Nas Escrituras Sagradas, vez ou outra, aparece uma crítica às promessas. Prometer é algo muito sério. Saul promete matar o primeiro que quebrar o jejum por ele decretado e seu filho será a vítima dessa promessa absurda (cf. 1Sm 15,1-35). Não fosse o bom senso do povo, o rei insensato teria levado a cabo o prometido. Em Jz 11,30-31, Jefté também parece ter perdido a razão. Quando estava aflito em combate com os amonitas, promete oferecer em sacrifício a Deus a primeira pessoa que encontrar no caminho. E eis que se depara com sua filha, jovenzinha, ainda virgem. Pedro promete ficar fiel ao Senhor até o fim, jurando-lhe fidelidade até a morte (Lc 22,33), mas é claro que Jesus já sabia da fragilidade de sua promessa. E assim vai...


Pois bem, se prometer algo a Deus já é complicado, quanto mais fazer promessas em vistas de receber algo em troca. No mínimo, é estranho que a relação com Deus ou com os santos tome o caráter mercantilista da vida diária. Deus – e o mesmo pode ser afirmado sobre seus santos – não age por interesse, mas por pura gratuidade. Deus é bondade e amor sem fim. Ele já sabe nossa prece antes mesmo que ela saia de nossa boca. Ele é o Deus-amor, aquele que nos amou primeiro, aquele que se oferece a nós como dom em Jesus cristo.


Ora, se é assim, que sentido têm essas promessas? Que significado pode ter o gesto de prometer levar uma perna de cera ao Santuário do Pai Eterno, caso venha a recuperar-se de um acidente de moto? E ficar sem comer doces, caso o candidato venha a passar no vestibular? E levar fotos do casamento, caso se arranje um marido? E ficar sem cortar os cabelos do filho, caso ele sobreviva de uma doença grave? Até parece que Deus ou os santos têm interesse nessas ofertas; que velas, cruzes e outros símbolos e gestos ofertados são aquilo que move o coração de Deus. Vale lembrar o que disse o salmista: “Vós não vos aplacais com sacrifícios rituais; e se eu vos ofertasse um sacrifício, não o aceitaríeis. Um coração contrito e humilhado, ó Deus,é o que não haveis de desprezar” (Sl 51,16).

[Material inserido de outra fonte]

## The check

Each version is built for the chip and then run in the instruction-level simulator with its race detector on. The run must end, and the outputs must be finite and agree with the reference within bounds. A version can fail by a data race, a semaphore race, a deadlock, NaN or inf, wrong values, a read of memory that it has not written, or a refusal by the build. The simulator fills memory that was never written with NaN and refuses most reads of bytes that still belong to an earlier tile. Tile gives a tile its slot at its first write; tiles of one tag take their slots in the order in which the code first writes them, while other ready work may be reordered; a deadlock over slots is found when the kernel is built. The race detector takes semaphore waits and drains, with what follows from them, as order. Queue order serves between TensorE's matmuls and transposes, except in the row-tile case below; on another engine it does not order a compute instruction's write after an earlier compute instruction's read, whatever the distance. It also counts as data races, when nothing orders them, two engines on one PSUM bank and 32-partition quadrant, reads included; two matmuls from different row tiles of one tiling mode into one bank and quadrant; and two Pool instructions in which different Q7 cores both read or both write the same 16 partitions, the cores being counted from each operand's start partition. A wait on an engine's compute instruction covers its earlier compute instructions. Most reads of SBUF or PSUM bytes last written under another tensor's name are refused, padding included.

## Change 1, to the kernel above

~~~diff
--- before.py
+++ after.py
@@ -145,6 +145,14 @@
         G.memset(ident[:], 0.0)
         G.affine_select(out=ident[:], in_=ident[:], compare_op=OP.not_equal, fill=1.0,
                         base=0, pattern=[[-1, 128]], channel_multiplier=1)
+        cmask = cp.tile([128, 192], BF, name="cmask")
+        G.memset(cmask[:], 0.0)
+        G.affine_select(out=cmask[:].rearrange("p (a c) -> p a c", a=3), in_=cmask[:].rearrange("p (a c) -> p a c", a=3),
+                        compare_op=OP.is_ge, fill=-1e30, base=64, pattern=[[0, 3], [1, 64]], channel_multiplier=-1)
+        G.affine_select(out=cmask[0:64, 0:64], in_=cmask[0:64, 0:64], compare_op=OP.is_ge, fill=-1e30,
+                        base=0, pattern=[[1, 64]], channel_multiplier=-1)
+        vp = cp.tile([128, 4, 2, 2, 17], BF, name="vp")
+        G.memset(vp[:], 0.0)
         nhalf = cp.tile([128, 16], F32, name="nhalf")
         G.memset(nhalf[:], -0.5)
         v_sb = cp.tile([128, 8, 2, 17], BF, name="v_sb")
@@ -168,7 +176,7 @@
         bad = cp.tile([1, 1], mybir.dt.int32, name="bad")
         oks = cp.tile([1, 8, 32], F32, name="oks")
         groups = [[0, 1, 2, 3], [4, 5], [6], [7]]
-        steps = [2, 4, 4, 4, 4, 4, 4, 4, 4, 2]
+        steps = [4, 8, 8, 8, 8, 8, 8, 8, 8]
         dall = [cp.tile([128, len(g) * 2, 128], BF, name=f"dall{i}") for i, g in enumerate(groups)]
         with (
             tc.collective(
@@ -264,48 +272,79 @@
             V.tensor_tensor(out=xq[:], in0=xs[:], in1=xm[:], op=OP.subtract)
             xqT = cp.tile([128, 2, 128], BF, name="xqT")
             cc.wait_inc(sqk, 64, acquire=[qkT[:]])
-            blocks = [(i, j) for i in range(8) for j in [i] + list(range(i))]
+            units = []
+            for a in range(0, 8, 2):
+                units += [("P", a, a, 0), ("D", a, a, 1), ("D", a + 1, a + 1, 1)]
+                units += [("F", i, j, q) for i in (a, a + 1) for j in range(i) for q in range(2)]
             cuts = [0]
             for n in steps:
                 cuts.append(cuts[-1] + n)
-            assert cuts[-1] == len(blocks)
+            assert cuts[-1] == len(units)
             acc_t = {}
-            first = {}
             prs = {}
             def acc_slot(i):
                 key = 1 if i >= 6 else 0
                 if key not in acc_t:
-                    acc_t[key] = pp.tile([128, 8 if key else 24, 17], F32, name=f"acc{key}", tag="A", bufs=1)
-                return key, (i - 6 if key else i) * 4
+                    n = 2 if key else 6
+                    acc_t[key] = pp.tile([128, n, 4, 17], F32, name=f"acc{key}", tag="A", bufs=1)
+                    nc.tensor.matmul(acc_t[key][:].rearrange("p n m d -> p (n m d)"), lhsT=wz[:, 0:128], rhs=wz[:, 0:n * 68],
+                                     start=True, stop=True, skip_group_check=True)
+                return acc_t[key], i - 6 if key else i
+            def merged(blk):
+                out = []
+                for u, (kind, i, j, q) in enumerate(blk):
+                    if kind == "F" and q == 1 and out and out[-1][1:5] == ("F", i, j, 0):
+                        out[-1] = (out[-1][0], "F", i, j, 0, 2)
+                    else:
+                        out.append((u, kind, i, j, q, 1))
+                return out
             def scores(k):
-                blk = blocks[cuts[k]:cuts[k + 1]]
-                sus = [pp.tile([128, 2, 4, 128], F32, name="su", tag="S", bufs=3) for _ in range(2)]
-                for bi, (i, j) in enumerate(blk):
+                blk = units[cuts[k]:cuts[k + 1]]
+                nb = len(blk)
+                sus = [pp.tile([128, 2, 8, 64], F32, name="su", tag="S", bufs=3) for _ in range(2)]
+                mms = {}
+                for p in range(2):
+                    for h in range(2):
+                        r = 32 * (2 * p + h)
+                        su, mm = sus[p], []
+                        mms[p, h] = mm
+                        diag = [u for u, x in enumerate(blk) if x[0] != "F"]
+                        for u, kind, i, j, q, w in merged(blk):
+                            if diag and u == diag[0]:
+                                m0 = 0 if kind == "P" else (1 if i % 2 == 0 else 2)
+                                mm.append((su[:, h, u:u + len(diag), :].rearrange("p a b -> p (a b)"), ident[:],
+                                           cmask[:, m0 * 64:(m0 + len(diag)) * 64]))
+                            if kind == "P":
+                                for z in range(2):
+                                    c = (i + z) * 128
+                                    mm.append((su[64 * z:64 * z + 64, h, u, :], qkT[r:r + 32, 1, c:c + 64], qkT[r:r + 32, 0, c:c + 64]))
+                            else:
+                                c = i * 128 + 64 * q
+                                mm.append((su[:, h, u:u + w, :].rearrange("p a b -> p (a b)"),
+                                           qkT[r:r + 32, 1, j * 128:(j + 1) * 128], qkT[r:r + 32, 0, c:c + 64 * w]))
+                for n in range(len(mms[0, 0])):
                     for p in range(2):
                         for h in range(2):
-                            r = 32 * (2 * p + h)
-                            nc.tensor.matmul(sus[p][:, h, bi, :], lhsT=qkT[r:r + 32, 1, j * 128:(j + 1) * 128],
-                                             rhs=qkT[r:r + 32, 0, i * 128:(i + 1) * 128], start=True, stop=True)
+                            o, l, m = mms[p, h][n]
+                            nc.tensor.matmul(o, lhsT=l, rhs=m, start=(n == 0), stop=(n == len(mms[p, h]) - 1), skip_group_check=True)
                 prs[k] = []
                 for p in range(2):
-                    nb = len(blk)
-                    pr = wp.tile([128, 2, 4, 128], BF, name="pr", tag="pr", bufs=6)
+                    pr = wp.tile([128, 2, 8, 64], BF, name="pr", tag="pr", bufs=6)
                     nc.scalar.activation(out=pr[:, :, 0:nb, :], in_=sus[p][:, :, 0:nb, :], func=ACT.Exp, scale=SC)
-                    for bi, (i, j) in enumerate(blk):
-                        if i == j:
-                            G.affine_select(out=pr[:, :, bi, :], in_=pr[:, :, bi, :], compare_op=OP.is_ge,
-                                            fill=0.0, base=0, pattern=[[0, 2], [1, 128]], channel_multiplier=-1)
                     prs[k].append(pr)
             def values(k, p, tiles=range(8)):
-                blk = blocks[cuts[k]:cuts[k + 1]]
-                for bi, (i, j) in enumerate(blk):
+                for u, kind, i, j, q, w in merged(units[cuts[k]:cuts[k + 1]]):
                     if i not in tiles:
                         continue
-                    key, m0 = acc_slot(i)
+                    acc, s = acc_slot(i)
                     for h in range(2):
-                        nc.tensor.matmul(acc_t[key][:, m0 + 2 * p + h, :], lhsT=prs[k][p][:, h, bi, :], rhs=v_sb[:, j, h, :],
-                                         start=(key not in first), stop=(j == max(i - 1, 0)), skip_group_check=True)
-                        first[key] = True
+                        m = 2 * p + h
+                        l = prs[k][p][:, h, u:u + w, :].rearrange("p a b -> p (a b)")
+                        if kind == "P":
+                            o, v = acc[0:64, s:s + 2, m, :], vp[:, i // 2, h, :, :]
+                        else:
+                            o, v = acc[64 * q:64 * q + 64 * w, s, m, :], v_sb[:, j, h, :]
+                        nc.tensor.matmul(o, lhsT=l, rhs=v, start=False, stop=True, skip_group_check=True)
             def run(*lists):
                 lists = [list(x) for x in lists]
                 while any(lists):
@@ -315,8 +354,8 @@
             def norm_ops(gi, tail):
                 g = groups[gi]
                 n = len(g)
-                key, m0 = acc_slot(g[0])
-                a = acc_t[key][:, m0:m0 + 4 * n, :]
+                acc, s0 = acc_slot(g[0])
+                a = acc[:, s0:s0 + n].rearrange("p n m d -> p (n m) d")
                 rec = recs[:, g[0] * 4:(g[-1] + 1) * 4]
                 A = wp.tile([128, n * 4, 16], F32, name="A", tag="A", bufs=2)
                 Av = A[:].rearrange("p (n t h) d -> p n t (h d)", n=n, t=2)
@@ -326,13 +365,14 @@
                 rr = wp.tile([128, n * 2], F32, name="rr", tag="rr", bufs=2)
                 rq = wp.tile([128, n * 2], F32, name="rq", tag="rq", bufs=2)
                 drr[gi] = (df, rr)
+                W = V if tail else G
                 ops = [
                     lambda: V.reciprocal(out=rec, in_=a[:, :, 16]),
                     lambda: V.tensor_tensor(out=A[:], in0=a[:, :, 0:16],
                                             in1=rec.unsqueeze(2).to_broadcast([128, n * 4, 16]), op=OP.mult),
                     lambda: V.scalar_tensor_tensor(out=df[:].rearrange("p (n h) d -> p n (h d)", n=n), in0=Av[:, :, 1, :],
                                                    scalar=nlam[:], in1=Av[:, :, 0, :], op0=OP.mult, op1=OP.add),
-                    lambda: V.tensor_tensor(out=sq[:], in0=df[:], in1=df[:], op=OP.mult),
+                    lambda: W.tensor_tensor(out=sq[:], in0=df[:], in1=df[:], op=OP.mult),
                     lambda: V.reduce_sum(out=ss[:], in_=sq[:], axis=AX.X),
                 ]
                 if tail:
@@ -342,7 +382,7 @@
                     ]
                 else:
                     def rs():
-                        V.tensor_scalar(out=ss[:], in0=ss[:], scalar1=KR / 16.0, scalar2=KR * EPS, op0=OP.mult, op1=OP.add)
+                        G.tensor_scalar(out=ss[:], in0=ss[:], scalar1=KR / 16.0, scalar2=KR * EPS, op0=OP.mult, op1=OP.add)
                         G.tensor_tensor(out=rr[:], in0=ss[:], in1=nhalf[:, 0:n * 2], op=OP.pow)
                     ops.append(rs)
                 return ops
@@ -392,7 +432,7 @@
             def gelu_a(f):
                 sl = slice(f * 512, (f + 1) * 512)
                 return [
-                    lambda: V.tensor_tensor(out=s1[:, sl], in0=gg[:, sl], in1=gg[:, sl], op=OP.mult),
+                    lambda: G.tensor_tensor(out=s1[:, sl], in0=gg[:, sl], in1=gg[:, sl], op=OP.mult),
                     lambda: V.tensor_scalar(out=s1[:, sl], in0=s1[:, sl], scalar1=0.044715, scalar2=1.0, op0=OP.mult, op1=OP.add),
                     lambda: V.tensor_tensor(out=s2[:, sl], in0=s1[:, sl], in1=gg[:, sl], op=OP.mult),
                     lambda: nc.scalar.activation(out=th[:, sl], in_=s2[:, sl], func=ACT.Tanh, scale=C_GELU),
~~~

Pois bem! Rir do povo, de sua fé simples, e menosprezar seus gestos religiosos não resolve o problema das promessas. Aliás, esse tipo de atitude pastoral nunca resolve nada; só cria mais problemas. Mas deixar também a religiosidade popular seguir seu curso sem nenhuma formação da parte da liderança católica seria omissão e preguiça pastoral. Nossa gente tem direito a uma teologia consistente e a uma espiritualidade profunda que a sustente na hora da crise, na hora do sofrimento, sem precisar desses artifícios meio mágicos e supersticiosos. É obrigação dos pastores formar sua gente com paciência e respeito. Para isso, duas coisas são necessárias: primeiro, parar de incentivar esses gestos de devoção; segundo, oferecer algo sólido que possa ocupar o lugar dessas práticas religiosas. Fica aí a dica!